You've got a desert, or at least a very arid zone, which occupies the entire width, from shore to shore, of a long continent with ocean on either side. What are the coastlines like?
Why is it so arid? We'd usually have lack of water for a combination of two reasons: no rain or no soil. Mountains or altitude can prevent rain from reaching an arid zone, but we have no mountains here. Let's look at the rivers.
You have one that seems to come from an upwelling and flow west for a short distance. It apparently doesn't irrigate much of the surrounding land, so I'd suppose that it sits in the middle of a basin. You have another river that flows east for a longer distance. Rivers can often be quite limited in the fertile area that they feed — e.g. the Nile in Egypt, — so that works well enough in that regard. This one seems to have a subterranean source, too, since it is in the middle of a land that sees no precipitation to feed it.
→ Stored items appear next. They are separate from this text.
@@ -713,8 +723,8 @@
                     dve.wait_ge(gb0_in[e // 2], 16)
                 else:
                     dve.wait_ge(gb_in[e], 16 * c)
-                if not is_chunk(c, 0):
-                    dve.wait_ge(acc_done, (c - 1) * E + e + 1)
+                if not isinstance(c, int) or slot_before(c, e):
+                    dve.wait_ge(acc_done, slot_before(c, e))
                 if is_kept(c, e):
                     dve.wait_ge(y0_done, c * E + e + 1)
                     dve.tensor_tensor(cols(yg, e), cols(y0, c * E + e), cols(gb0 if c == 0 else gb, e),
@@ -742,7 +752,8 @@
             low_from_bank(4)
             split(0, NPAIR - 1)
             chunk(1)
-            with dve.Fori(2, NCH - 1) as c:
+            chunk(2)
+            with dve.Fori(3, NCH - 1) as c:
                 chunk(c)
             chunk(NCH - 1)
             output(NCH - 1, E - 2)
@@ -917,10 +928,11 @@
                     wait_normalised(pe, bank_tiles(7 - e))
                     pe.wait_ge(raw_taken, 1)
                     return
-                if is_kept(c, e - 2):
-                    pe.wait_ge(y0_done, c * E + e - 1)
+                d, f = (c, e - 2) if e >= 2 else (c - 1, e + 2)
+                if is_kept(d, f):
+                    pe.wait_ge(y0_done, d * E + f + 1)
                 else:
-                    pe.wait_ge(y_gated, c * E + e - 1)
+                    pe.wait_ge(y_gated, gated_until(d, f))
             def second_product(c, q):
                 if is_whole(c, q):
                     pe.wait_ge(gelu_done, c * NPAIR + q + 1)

What you have there is a large arid region apparently sitting at a high altitude on a plateau of land which can't hold water above the bedrock, and which is sitting atop a large aquifer (i.e. lots of water between the granules of rocks underground). But, it doesn't really look like that when you examine the coasts. Besides, what would keep the aquifer held together so far above sea level?

You have a isolated range of mountains, the “Desmonles” or something like, which does not seem to follow the contours of the surrounding landmass. Is there a reason for it to be so straight?
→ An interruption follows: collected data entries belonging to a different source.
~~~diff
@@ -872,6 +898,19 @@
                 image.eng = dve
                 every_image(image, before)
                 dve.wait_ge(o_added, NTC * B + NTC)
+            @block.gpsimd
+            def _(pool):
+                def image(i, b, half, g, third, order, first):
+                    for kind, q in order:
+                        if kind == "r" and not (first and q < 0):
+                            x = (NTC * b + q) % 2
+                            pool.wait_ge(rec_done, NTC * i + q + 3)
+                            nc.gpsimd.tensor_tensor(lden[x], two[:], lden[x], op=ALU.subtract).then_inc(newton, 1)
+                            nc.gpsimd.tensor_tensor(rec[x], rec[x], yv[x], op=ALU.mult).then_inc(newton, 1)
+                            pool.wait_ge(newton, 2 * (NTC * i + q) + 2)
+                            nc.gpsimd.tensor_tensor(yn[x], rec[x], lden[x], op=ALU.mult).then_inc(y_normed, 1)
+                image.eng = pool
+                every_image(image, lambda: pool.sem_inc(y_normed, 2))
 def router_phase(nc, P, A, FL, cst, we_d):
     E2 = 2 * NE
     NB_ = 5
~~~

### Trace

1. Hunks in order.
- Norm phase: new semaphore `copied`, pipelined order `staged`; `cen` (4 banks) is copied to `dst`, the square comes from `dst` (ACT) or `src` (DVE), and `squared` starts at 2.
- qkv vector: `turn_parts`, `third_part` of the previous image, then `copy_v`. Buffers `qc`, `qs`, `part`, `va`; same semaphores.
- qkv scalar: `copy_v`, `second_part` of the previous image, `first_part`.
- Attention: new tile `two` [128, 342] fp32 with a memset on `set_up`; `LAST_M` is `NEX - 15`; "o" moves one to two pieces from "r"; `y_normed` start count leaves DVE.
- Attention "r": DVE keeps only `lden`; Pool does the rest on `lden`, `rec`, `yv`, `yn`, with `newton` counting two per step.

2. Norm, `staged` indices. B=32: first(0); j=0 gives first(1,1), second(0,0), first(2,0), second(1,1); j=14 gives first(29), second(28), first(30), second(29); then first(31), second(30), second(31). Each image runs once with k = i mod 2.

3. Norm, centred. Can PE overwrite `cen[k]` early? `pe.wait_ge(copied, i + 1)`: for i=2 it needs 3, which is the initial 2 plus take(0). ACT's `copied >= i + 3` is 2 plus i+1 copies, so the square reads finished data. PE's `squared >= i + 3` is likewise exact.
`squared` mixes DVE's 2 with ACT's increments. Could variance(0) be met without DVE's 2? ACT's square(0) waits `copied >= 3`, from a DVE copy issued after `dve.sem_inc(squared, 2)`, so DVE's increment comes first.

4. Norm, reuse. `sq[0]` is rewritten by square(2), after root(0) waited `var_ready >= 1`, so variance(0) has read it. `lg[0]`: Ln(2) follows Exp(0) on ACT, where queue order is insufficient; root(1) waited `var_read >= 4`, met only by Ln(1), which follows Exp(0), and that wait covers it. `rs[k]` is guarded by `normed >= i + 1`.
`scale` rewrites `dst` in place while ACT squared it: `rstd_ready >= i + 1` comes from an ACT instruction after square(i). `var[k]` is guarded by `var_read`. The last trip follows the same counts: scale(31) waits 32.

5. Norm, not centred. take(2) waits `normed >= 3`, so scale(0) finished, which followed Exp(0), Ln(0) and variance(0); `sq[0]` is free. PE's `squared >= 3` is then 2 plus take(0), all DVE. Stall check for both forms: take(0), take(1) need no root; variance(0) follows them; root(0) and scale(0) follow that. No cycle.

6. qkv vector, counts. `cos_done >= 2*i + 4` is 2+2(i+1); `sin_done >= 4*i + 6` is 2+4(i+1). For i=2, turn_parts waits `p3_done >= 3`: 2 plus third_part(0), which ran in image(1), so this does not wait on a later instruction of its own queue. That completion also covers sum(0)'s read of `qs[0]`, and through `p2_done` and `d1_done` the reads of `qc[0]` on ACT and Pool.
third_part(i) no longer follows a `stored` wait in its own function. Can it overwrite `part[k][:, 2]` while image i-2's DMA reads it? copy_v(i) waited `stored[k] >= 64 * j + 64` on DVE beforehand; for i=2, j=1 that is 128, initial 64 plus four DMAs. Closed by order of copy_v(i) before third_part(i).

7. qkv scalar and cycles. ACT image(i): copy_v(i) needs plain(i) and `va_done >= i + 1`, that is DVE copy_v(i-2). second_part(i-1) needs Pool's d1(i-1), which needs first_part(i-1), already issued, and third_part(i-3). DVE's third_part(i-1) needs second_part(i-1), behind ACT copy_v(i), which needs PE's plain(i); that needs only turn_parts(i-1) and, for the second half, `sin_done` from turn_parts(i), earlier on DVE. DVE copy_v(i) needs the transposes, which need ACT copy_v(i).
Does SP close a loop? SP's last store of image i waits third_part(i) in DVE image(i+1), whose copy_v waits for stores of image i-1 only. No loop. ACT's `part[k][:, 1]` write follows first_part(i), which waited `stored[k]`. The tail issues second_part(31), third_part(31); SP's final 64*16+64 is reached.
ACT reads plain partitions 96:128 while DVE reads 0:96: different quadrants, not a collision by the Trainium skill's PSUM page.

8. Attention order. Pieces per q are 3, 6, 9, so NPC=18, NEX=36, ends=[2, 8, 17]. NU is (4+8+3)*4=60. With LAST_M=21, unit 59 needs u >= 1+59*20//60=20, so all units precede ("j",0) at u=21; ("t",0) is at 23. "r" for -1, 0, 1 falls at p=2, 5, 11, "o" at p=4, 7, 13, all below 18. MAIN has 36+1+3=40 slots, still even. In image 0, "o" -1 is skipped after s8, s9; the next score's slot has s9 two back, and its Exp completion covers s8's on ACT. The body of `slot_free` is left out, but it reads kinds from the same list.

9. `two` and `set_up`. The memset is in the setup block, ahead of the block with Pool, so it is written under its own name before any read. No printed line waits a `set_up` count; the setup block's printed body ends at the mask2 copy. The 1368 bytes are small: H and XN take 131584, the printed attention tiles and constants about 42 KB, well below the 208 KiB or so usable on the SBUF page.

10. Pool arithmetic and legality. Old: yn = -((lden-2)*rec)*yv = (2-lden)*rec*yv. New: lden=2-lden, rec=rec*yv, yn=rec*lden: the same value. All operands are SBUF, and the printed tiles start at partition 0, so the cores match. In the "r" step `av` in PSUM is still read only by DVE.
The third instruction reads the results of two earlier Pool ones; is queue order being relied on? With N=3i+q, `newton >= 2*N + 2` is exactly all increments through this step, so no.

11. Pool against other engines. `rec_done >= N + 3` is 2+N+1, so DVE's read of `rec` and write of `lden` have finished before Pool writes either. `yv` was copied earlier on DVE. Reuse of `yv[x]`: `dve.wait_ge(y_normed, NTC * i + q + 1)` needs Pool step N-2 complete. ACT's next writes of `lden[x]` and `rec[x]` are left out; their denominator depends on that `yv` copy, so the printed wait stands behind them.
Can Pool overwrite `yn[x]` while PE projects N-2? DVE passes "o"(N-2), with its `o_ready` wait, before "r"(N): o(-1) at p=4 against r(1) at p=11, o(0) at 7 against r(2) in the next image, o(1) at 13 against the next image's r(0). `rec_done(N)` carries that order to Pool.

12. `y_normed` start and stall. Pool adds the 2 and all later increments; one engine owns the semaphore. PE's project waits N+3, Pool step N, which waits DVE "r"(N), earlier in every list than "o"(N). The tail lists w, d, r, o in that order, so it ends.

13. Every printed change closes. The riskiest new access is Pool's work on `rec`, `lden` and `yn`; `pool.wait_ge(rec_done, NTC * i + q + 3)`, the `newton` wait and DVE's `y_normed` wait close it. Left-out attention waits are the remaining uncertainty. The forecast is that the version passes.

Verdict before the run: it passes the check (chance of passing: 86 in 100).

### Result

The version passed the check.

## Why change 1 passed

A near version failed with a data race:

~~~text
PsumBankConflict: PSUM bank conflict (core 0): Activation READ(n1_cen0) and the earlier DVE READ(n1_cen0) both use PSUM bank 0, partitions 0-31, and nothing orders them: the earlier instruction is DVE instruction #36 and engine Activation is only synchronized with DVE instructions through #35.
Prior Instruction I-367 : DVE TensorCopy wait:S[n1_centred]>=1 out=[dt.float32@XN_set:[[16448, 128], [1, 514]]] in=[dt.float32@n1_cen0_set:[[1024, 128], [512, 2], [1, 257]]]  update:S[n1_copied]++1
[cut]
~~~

Your two big marshes look a little ill-situated. Like they don't actually come from the rivers, but were simply stamped down at their mouths.
Maybe the rivers meet huge basins that get flooded — but 120 miles away from the river seems rather far.
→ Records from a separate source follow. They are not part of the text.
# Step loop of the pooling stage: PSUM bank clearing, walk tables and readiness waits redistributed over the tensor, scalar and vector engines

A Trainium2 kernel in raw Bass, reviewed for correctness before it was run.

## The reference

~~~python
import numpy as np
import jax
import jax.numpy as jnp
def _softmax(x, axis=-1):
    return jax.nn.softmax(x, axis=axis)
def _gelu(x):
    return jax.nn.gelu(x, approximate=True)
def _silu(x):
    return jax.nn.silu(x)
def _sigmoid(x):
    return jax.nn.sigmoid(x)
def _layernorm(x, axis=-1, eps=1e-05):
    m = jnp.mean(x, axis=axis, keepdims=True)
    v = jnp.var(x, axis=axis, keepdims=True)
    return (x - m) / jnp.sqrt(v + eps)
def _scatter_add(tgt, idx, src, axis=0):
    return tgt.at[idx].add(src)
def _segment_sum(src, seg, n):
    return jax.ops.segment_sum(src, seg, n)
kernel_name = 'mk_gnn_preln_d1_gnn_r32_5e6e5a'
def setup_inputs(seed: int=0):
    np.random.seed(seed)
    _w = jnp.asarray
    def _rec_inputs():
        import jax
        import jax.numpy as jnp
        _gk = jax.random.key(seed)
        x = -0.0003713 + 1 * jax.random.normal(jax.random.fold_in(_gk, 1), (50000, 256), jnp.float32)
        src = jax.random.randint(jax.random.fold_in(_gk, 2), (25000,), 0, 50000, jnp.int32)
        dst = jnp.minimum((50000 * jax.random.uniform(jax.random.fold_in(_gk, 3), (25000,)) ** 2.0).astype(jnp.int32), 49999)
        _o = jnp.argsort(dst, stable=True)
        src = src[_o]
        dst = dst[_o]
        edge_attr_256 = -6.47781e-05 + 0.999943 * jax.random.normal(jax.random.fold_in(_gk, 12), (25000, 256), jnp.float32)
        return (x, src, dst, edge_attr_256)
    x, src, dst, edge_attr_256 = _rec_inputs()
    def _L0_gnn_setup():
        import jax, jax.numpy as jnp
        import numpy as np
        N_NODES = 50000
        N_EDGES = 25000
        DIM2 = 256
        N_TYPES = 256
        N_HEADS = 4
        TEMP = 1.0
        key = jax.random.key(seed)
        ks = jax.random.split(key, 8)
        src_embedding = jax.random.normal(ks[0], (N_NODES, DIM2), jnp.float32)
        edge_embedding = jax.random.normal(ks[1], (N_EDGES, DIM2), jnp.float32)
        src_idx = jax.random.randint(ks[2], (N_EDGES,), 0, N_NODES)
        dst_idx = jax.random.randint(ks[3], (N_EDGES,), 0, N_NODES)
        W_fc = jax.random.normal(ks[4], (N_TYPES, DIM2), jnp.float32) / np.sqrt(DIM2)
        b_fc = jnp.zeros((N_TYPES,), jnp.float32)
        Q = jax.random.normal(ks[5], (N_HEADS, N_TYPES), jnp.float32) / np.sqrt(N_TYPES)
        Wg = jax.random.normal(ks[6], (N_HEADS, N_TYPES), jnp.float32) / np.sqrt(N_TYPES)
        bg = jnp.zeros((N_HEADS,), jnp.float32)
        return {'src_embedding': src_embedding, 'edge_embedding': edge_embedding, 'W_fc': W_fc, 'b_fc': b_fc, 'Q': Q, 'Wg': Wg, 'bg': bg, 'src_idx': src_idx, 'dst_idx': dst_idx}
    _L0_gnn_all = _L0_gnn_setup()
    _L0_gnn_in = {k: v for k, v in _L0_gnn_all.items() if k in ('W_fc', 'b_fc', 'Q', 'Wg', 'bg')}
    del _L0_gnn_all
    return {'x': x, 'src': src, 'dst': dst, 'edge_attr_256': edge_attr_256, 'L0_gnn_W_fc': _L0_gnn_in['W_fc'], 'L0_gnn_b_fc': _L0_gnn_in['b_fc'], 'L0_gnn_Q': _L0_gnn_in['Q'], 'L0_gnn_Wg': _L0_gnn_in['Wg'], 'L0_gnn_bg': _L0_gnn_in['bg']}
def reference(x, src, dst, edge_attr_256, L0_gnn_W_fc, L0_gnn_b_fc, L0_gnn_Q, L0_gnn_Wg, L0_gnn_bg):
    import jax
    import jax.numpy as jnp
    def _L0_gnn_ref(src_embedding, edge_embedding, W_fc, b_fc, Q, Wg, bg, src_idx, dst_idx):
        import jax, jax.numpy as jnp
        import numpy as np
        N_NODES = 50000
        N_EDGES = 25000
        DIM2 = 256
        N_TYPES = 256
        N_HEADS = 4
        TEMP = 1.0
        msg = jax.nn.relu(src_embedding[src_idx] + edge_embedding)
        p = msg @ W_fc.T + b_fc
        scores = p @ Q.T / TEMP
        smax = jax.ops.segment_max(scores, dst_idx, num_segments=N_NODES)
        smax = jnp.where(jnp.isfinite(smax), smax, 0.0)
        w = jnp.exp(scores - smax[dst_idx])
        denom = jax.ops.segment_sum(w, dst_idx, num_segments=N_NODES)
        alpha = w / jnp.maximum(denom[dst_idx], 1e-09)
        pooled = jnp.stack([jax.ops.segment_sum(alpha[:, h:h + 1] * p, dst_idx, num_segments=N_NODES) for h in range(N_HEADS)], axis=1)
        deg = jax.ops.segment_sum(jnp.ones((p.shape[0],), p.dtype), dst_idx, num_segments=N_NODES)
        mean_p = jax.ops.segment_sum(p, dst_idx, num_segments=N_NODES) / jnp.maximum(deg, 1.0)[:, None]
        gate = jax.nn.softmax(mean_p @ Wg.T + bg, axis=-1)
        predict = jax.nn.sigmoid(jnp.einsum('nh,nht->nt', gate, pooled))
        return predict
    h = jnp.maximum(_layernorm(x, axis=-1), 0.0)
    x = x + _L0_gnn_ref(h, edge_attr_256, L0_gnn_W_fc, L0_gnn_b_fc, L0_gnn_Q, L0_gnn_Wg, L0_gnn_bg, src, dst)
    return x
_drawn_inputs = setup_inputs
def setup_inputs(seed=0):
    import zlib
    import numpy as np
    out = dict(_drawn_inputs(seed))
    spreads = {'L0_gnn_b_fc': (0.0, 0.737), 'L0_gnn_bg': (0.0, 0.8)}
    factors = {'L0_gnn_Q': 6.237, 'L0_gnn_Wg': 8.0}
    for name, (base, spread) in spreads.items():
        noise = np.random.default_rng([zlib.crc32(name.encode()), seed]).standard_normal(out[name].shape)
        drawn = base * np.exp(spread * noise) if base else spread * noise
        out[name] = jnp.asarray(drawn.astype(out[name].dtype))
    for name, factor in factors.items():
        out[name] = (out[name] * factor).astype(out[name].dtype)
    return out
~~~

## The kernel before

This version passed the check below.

Those were the things which I noticed first. Other answers have mentioned some of the other problems, especially with the rivers — like that one apparently inland sea or something in the northeast, — so I will not rehash them here.

I will say that you need to give some indication of both latitude and compass directions. Never mind the terrain itself, but if you expect people to see this map as a small part of a larger globe much like the Earth, they need some points of reference. Otherwise, you'll end up with people either presuming that it is equatorial, at their own native latitude, or in some flat fantasy world with a single, and probably temperate, climate over the entire thing.

Okay, enough about that. All in all, don't take my comments too harshly or too seriously. I was going for frankness in my assessments.


As for the large bland patches, remember that there are probably lots of hills, forests, springs, farms, and waterways in those places — they simply weren't large or dense enough to register on your map.
The large land of Morizar and Alsakubraa, for example, is comparable in size to places like the Arab peninsula or Ontario. The entire map would fit nicely inside Australia, and the habitable land surface area could almost snuggle together in the Outback.

The sparseness, the mountain contours, and the incompatible climates.
How would one address those concerns with their world?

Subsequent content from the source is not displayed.